Project involves developing an algorithm to remove noise from heart rate data collected from wrist sensors, in order to better estimate stress.
In collaboration with Northeastern University Health Behavior Informatics Lab https://hbi.ccs.neu.edu/
git clone https://github.com/tjeng/HRV_analysis.git
Stress has devastating effects on health, resulting in headaches, stomach upset, high blood pressure, chest pains, heart problems, depression, and anxiety. Chronic, untreated stress, could eventually lead to lifetime emotional disorder, and such cases happen more than 50% of the time (https://www.webmd.com/balance/guide/causes-of-stress#2). Stress could be overcome by deep breathing techniques, which is often overlooked because stress occurs unconsciously. By making people aware of stress through vibration on wrist sensors and providing relaxation techniques, chronic stress could be reduced. However, heart rate signals from wrist sensors contain noise generated from everyday movement. To estimate stress accurately, noise needs to be removed, which is the focus of the project.
For full details, refer to the paper (Kos et al., 2017) https://ieeexplore.ieee.org/document/8037141
Data on interbeat intervals (also known as RR intervals), denoting time between successive heart beats, are collected from wrist sensors (Empathica 4, E4, and Microsoft Band 2, MB), and ECG, used as the gold standard to compare measurements, from 9 healthy participants.

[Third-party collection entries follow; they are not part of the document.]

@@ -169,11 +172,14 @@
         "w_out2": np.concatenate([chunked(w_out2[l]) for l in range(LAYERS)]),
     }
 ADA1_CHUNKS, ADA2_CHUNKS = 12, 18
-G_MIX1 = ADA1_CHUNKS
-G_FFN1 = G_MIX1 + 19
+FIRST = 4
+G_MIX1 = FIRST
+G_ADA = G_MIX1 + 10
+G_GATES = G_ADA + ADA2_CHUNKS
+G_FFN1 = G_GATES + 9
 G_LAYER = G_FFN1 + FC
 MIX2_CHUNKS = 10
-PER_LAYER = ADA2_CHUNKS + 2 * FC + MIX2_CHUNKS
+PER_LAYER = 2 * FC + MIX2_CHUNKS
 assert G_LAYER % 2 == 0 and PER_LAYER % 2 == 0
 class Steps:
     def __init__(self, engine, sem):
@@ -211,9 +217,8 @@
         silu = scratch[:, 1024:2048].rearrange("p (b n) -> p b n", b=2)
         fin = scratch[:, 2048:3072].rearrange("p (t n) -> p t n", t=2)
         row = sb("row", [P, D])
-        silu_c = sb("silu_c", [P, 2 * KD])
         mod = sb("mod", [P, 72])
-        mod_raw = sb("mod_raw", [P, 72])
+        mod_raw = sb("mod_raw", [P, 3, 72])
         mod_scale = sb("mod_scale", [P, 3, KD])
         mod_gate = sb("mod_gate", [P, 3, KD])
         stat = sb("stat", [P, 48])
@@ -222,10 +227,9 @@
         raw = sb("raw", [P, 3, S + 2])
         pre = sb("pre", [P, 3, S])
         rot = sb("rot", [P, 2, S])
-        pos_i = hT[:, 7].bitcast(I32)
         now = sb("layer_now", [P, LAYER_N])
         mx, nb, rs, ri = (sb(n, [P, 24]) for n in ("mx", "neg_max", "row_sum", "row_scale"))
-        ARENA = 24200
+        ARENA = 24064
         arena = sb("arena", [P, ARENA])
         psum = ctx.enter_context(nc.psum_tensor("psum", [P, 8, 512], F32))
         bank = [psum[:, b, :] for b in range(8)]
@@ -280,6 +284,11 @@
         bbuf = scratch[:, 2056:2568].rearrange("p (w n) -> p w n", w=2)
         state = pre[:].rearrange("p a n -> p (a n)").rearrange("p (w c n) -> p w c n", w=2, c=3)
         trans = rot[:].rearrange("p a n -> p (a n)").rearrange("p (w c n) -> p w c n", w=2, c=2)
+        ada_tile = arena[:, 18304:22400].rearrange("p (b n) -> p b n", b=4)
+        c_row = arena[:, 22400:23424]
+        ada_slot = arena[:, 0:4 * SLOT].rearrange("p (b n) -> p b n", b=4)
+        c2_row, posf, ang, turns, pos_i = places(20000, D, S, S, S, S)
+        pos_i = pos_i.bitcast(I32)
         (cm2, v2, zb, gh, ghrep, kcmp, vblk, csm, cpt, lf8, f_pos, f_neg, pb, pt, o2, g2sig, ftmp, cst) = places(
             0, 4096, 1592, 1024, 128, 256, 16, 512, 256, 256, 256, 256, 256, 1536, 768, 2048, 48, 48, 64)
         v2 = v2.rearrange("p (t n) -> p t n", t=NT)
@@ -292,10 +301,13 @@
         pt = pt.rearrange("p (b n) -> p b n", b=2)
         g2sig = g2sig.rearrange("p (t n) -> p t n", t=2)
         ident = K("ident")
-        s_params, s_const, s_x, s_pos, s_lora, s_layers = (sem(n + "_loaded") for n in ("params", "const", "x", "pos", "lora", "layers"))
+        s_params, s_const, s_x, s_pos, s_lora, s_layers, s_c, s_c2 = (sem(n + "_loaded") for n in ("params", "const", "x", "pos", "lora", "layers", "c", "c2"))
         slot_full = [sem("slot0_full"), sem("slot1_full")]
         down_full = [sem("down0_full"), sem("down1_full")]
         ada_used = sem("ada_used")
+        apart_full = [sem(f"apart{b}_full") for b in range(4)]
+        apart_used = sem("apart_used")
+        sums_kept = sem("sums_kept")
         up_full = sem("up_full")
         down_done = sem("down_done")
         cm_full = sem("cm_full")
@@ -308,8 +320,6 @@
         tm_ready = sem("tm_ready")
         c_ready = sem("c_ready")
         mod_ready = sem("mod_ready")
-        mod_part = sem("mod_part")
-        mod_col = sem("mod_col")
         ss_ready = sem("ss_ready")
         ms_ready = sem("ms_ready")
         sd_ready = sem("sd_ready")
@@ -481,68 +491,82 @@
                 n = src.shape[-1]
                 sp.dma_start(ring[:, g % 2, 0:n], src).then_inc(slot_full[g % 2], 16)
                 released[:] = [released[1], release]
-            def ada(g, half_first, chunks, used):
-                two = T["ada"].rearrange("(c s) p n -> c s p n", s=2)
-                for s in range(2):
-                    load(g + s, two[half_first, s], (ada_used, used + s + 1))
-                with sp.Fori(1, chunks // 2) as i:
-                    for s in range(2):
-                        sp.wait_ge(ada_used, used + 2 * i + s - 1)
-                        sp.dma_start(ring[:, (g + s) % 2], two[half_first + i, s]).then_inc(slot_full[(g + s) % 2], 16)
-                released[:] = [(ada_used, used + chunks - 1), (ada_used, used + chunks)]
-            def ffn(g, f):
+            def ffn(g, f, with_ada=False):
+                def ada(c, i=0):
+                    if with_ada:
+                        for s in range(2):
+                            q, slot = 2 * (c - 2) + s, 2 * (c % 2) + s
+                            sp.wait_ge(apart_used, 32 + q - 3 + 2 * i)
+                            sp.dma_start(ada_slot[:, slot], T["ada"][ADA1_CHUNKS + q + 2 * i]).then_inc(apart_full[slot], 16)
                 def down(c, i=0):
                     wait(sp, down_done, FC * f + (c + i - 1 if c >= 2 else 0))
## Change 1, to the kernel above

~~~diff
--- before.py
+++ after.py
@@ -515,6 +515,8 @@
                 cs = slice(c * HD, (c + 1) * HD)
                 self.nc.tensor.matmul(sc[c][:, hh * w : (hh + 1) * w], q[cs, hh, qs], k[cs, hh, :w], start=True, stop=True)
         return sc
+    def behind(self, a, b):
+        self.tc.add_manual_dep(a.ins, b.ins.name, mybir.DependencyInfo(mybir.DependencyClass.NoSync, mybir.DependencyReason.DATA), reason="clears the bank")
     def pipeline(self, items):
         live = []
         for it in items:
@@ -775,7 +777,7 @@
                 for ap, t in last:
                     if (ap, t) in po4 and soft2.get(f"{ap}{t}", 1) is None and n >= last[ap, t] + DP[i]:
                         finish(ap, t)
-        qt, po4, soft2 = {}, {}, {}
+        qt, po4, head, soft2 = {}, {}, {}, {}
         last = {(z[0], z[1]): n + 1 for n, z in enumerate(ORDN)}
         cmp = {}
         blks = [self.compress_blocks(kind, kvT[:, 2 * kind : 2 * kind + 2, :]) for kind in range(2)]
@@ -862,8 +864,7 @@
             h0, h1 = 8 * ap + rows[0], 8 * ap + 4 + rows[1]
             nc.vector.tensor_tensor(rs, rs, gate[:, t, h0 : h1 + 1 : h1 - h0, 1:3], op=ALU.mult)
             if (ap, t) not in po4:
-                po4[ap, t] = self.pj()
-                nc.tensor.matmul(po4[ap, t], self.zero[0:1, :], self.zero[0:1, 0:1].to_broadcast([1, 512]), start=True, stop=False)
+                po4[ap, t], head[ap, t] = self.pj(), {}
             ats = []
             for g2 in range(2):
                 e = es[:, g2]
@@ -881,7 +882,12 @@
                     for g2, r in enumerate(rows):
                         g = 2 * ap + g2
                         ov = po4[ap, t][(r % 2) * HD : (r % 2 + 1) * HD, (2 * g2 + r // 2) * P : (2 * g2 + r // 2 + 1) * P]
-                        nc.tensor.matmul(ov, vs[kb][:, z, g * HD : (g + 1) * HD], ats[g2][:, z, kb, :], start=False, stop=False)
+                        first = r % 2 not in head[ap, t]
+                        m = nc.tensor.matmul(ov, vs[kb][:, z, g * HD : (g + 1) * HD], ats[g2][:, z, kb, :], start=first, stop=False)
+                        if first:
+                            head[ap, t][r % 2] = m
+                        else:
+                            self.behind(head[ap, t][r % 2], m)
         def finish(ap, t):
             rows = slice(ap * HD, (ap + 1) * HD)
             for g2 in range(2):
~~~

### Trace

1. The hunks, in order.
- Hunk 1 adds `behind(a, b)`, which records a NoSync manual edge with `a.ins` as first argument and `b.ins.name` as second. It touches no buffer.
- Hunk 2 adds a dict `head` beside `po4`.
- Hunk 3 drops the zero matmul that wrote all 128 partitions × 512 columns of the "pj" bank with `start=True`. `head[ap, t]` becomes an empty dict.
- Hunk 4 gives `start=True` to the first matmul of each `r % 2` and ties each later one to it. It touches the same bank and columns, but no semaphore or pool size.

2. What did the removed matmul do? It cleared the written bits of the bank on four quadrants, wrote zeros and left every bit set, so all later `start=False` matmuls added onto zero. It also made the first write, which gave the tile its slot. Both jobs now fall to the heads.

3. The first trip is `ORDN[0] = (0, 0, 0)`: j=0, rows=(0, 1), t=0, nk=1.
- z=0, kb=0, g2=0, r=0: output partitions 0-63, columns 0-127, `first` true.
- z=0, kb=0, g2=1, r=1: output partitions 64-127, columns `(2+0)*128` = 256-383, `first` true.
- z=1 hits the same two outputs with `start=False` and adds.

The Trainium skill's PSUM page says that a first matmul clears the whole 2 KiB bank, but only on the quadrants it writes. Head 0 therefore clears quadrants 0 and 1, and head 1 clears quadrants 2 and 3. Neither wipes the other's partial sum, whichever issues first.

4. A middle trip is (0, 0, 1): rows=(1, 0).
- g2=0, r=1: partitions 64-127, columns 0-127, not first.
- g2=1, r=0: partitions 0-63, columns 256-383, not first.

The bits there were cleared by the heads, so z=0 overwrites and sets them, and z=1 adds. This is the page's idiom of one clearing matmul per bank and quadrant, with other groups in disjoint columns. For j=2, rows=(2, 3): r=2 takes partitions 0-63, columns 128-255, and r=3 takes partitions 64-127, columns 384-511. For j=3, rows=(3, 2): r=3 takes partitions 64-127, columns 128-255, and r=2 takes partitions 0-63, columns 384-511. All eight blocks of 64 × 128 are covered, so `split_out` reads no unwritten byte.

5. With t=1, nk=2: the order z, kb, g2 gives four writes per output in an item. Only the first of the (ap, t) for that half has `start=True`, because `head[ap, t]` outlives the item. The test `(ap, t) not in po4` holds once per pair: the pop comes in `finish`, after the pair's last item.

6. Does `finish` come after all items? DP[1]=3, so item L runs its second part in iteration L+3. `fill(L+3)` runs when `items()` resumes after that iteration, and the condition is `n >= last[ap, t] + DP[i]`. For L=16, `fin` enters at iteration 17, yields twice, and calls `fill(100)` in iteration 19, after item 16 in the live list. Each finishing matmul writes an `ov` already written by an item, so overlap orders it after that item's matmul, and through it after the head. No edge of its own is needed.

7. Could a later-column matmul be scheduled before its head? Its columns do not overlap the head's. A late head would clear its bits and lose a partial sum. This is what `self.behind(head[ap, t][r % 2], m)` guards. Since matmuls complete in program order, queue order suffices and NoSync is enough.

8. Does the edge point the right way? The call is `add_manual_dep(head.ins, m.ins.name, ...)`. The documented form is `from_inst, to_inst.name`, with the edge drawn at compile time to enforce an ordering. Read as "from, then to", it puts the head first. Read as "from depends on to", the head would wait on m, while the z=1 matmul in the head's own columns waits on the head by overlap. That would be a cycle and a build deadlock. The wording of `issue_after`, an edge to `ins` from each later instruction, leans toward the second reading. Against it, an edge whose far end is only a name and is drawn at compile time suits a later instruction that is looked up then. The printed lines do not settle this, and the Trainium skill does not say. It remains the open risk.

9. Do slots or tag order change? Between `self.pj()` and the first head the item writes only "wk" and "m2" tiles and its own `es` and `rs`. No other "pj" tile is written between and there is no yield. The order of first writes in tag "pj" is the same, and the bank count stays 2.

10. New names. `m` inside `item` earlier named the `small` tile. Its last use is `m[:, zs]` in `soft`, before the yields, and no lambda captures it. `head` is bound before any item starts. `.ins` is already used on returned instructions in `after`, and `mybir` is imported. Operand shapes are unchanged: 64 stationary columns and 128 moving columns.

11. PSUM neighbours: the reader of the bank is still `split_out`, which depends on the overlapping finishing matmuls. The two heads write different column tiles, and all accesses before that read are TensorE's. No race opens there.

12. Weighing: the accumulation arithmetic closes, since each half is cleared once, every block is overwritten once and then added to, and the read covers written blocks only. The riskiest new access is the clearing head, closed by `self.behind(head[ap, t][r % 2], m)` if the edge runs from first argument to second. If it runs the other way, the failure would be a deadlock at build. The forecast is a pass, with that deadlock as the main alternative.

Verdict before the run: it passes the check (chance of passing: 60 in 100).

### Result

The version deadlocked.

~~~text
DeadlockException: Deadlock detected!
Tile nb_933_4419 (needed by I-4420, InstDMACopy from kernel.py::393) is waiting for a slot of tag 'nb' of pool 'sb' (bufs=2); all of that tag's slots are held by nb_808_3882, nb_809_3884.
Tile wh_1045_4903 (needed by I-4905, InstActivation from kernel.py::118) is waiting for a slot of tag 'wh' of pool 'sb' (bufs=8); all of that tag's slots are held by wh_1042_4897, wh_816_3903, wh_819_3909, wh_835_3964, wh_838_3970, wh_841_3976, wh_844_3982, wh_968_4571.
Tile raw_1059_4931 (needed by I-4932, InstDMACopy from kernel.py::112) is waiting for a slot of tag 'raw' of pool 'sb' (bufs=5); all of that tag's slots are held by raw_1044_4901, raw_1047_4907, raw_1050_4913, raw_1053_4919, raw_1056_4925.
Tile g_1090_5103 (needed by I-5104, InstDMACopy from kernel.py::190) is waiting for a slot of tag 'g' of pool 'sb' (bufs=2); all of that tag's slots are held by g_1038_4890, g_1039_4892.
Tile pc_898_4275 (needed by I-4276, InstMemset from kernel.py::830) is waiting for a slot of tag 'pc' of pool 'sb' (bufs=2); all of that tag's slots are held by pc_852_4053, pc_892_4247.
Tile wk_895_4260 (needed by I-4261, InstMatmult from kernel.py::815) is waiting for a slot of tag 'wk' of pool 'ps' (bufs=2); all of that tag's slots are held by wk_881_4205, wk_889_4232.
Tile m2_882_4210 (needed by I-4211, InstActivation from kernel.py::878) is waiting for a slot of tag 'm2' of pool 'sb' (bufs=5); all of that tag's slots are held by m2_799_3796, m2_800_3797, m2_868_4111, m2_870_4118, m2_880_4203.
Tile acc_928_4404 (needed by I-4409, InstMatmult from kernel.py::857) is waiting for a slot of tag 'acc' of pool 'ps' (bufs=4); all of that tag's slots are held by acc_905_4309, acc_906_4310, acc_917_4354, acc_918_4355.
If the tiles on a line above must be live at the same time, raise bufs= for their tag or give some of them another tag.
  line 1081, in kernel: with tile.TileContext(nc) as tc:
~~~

- Remove short interval and add it to the subsequent interval
- Impute long interval based on moving average within a certain window size
- Implement Singular Spectrum Analysis (SSA), a dimensional reduction technique, to smooth irregularities in heart rate signals and reconstruct function of heart rate over time
For full details, refer to the poster (Kos et al., 2017) https://www.researchgate.net/publication/320911791_The_Accuracy_of_Monitoring_Stress_from_Wearable_Devices_Background_and_Objective_References
After implementing the data cleaning algorithm, the RR interval of data from wrist sensors was correlated with that of ECG. The cleaned data had 10% higher correlation with ECG than the raw data, indicating that the algorithm improves heart rate estimates by 10%.
Future work would focus on stress detection algorithms based on cleaned heart rate signals.